29 Governing law and Jurisdiction

These general terms and conditions shall be governed by and construed in accordance with the laws of Sweden without regard to its principles of conflict of laws.
Any dispute, controversy or claim arising out of or in connection with these general terms and conditions, or the breach, termination or invalidity thereof, shall be finally settled by arbitration administered by the Arbitration Institute of the Stockholm Chamber of Commerce (the “SCC”). The Rules for Expedited Arbitrations shall apply, unless the SCC in its discretion determines, taking into account the complexity of the case, the amount in dispute and other circumstances, that the Arbitration Rules shall apply. In the latter case, the SCC shall also decide whether the Arbitral Tribunal shall be composed of one or three arbitrators.
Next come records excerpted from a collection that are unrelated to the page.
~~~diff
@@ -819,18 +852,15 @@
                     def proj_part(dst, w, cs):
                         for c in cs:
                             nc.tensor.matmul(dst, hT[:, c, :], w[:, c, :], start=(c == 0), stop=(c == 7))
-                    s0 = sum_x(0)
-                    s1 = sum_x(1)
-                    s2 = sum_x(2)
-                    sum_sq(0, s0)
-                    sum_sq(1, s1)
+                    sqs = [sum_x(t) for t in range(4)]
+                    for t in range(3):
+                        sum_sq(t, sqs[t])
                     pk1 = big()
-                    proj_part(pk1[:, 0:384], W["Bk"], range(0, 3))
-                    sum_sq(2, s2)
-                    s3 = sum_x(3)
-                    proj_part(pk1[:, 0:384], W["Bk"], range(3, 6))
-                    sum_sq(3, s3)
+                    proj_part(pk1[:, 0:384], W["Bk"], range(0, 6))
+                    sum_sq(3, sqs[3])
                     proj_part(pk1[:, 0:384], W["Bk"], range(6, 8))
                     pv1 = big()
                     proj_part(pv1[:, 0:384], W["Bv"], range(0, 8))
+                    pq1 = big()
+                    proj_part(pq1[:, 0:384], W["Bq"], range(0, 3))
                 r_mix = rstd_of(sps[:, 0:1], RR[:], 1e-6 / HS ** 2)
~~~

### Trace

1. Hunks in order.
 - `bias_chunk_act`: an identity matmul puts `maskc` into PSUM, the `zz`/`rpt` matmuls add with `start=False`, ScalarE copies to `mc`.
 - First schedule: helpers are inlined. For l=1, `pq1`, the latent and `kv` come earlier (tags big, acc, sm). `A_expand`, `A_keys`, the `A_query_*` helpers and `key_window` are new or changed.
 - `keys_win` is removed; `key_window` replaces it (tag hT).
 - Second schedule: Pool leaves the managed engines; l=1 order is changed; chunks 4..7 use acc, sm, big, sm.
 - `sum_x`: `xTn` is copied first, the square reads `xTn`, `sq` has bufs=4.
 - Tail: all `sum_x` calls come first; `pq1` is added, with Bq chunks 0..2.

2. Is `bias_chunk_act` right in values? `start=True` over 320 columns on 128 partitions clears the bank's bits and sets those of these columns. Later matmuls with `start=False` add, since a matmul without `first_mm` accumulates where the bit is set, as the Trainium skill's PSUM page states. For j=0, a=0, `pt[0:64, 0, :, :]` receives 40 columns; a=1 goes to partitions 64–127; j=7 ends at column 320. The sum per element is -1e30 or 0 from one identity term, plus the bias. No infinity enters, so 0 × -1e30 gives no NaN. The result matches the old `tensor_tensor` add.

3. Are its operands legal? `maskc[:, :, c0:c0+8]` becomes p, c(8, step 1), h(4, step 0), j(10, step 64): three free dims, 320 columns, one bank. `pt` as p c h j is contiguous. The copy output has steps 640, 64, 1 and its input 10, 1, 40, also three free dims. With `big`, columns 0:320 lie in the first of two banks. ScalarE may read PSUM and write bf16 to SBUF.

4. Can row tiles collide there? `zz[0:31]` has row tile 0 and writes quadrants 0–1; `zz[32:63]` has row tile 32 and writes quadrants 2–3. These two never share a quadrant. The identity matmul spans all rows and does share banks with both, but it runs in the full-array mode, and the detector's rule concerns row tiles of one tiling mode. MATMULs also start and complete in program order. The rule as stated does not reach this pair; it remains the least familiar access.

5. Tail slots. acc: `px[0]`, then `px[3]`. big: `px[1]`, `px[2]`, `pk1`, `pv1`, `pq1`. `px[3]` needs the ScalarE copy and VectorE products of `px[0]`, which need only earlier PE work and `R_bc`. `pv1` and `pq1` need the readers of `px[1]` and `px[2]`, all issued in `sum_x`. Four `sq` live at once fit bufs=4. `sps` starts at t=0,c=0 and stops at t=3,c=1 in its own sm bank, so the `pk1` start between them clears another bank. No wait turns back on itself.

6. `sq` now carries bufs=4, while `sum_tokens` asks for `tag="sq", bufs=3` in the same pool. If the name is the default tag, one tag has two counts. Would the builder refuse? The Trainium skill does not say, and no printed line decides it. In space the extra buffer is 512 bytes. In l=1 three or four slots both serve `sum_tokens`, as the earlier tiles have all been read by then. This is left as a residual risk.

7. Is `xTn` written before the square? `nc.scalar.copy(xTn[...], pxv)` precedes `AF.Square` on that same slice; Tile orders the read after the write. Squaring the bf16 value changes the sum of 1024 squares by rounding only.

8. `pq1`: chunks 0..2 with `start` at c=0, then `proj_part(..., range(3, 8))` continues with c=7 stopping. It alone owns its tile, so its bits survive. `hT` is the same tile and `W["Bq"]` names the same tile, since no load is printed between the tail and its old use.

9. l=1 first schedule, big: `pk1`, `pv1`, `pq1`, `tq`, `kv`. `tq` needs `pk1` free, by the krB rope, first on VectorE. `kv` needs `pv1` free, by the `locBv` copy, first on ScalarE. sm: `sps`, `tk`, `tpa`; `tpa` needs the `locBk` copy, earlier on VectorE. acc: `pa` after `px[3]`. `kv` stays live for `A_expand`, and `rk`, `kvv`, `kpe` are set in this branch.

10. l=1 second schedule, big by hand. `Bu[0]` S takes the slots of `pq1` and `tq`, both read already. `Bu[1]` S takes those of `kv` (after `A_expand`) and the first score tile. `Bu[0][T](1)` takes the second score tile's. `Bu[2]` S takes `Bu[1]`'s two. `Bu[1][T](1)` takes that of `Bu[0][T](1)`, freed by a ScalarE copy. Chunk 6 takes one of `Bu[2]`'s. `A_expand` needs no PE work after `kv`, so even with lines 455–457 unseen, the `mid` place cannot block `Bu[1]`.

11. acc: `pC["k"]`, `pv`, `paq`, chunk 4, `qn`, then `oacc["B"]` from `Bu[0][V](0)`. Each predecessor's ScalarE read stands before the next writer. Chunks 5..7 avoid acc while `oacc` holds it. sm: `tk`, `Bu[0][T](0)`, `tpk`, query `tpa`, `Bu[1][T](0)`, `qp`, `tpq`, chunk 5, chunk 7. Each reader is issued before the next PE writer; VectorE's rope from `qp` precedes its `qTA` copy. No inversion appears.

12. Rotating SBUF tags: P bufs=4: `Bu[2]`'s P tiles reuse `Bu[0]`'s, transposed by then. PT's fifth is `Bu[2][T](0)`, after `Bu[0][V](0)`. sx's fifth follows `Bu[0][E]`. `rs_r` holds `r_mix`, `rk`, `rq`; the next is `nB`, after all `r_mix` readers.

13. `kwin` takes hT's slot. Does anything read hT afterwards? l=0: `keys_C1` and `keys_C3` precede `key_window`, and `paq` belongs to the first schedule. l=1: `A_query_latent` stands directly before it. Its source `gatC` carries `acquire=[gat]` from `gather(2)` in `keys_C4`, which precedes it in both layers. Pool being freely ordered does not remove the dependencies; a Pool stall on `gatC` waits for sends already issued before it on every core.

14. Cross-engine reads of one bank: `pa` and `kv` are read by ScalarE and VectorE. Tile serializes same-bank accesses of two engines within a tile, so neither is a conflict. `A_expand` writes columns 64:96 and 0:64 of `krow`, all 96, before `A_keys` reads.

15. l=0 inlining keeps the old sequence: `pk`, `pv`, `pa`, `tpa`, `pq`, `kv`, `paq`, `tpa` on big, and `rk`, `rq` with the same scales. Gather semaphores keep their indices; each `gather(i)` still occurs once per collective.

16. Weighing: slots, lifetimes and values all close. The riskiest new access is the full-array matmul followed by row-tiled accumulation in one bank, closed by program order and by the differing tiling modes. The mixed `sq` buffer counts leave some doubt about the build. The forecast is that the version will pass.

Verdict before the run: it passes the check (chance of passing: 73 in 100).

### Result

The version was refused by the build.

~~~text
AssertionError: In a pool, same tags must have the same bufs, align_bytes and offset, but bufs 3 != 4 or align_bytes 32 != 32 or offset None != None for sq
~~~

The seat of arbitration shall be Stockholm, Sweden. The language to be used in the arbitral proceedings shall be English.
The parties undertake and agree that all arbitral proceedings conducted with reference to this arbitration clause will be kept strictly confidential. This confidentiality undertaking shall cover all information disclosed in the course of such arbitral proceedings, as well as any decision or award that is made or declared during the proceedings. Information covered by this confidentiality undertaking may not, in any form, be disclosed to a third party without the prior consent by the other party.